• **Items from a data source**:
◆ ◆ ◆

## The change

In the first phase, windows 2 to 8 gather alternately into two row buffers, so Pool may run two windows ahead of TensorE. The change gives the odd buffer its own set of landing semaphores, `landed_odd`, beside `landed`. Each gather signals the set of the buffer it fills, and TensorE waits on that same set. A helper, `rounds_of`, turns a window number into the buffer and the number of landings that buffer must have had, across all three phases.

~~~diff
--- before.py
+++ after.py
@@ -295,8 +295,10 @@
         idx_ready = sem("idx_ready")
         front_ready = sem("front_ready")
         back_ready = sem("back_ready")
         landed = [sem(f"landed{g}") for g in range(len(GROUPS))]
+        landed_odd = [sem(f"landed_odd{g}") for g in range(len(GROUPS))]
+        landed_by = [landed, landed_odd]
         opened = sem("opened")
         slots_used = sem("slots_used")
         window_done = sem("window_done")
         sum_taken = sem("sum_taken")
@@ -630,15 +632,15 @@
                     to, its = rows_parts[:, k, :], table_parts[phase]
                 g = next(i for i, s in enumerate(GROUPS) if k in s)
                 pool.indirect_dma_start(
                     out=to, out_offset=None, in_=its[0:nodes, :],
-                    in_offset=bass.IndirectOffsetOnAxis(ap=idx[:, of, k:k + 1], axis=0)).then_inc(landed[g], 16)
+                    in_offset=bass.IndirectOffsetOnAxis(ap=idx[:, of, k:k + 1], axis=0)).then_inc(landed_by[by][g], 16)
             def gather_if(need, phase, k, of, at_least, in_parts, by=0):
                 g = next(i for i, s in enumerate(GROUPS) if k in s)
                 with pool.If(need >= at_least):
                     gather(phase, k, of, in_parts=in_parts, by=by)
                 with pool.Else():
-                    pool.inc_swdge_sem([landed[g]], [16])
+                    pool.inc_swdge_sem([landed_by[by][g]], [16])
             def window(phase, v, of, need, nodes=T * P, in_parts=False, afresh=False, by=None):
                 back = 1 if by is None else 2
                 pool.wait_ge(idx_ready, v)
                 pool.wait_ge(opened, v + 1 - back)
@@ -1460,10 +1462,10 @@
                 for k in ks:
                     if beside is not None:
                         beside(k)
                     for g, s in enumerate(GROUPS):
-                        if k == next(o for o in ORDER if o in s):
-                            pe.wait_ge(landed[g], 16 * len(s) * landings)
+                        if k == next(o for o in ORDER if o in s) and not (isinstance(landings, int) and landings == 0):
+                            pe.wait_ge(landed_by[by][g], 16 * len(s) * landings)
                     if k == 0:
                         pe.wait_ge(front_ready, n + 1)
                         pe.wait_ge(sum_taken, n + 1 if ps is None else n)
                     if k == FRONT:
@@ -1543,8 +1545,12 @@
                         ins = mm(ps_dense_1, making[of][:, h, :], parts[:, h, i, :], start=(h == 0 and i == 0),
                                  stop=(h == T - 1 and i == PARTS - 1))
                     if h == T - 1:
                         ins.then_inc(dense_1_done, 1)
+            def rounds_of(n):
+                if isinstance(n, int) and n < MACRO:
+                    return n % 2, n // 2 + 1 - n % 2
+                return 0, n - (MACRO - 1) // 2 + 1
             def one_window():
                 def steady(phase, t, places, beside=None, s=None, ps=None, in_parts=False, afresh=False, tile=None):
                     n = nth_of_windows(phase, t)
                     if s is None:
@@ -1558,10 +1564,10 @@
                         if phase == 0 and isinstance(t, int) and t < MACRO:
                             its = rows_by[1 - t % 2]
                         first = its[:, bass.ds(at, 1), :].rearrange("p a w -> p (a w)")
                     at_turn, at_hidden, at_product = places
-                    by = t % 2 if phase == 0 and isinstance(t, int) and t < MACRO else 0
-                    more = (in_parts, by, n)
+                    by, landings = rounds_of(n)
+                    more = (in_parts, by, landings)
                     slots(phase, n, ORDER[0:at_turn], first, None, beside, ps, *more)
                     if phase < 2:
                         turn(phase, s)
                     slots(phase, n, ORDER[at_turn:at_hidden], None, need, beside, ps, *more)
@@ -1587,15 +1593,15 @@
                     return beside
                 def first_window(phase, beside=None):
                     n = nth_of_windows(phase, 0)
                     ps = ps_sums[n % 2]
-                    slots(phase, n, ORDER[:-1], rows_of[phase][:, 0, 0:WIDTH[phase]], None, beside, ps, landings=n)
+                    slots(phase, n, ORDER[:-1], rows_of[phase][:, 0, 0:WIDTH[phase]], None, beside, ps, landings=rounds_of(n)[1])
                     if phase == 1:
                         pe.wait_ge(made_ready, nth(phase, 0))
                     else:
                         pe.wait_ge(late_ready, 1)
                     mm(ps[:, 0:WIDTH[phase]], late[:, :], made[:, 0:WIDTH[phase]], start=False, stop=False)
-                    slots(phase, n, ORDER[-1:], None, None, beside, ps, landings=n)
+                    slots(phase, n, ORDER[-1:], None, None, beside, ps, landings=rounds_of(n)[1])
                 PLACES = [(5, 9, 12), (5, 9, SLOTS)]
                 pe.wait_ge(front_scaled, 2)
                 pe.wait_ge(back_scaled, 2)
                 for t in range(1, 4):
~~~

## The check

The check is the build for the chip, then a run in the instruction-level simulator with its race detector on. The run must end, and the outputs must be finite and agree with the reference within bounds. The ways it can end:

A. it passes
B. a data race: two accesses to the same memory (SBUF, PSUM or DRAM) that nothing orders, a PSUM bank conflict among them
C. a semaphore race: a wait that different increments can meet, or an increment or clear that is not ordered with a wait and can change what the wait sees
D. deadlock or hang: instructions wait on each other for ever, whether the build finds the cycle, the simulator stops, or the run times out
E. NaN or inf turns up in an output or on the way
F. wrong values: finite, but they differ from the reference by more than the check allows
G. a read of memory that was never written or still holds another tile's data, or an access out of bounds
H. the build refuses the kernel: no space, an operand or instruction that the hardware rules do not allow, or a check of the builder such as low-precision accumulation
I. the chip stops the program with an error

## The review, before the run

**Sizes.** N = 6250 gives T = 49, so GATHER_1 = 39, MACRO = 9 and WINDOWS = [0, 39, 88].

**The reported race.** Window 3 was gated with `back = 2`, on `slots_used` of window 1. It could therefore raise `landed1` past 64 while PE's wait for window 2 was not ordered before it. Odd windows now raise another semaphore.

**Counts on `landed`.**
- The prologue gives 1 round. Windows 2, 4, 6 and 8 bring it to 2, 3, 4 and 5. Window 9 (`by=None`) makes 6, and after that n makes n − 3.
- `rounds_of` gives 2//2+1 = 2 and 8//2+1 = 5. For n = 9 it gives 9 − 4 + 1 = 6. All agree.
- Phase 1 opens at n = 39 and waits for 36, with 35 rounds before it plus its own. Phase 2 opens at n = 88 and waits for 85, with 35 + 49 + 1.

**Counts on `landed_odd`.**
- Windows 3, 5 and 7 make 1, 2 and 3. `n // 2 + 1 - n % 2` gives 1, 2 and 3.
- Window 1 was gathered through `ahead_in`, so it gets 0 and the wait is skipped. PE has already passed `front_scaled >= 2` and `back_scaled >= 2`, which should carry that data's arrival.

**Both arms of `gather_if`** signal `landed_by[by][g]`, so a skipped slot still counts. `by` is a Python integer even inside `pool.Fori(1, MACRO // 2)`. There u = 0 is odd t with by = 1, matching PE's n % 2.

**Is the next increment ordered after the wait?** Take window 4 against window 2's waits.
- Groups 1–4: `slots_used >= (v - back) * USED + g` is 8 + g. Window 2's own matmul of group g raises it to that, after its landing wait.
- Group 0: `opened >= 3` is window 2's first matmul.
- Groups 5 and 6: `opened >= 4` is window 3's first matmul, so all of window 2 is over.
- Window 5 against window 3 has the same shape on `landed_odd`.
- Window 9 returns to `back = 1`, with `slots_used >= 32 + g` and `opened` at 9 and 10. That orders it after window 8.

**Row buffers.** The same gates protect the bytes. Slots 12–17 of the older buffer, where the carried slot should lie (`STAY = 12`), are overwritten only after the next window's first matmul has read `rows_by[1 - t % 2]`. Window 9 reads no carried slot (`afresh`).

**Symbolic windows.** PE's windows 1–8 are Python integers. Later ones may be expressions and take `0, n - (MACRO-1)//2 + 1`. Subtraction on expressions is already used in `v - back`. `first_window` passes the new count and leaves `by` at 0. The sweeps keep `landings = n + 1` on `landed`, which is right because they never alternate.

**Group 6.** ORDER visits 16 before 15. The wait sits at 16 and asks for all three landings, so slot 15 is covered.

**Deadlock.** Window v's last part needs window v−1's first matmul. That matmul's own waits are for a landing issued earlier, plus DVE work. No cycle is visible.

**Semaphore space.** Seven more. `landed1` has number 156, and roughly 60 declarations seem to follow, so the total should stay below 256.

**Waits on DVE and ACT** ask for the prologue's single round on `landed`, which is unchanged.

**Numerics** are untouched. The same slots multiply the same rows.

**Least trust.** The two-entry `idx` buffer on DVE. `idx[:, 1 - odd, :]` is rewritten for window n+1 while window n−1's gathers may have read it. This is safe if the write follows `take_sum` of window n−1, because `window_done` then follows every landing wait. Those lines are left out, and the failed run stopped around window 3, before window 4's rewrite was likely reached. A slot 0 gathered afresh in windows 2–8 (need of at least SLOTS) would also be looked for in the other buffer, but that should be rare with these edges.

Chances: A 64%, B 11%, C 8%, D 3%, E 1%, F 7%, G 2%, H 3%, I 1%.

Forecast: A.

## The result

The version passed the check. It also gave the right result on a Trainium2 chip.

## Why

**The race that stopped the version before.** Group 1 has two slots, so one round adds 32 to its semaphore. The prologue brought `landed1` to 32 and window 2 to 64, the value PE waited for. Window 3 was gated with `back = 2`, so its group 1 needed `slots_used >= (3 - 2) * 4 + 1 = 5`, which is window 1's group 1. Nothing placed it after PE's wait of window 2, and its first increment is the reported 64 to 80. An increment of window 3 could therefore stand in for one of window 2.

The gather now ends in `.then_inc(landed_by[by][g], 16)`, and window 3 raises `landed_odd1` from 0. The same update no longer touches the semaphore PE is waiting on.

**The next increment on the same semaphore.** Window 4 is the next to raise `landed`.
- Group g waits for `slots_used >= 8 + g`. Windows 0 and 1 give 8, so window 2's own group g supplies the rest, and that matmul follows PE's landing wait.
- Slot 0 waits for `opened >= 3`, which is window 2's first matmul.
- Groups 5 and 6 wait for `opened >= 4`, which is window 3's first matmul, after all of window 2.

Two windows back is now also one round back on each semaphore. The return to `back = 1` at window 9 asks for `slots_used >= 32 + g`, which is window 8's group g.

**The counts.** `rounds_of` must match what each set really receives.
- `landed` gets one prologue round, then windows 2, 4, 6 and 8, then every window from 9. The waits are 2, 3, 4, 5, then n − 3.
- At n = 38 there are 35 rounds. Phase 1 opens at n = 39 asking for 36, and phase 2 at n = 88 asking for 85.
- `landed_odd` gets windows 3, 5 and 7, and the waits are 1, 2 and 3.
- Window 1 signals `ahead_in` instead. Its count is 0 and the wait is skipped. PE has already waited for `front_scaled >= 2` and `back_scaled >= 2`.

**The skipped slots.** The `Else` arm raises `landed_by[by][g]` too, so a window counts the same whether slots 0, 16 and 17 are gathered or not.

◆ ◆ ◆

• **TASK OBJECTIVE**: The lines to extract from the data above begin with the line containing "for g, s in" and end with the line containing "not (isinstance(landings, int)". Extract them exactly, including both.

• **RESPONSE AREA**:
                     for g, s in enumerate(GROUPS):
-                        if k == next(o for o in ORDER if o in s):
-                            pe.wait_ge(landed[g], 16 * len(s) * landings)
+                        if k == next(o for o in ORDER if o in s) and not (isinstance(landings, int) and landings == 0):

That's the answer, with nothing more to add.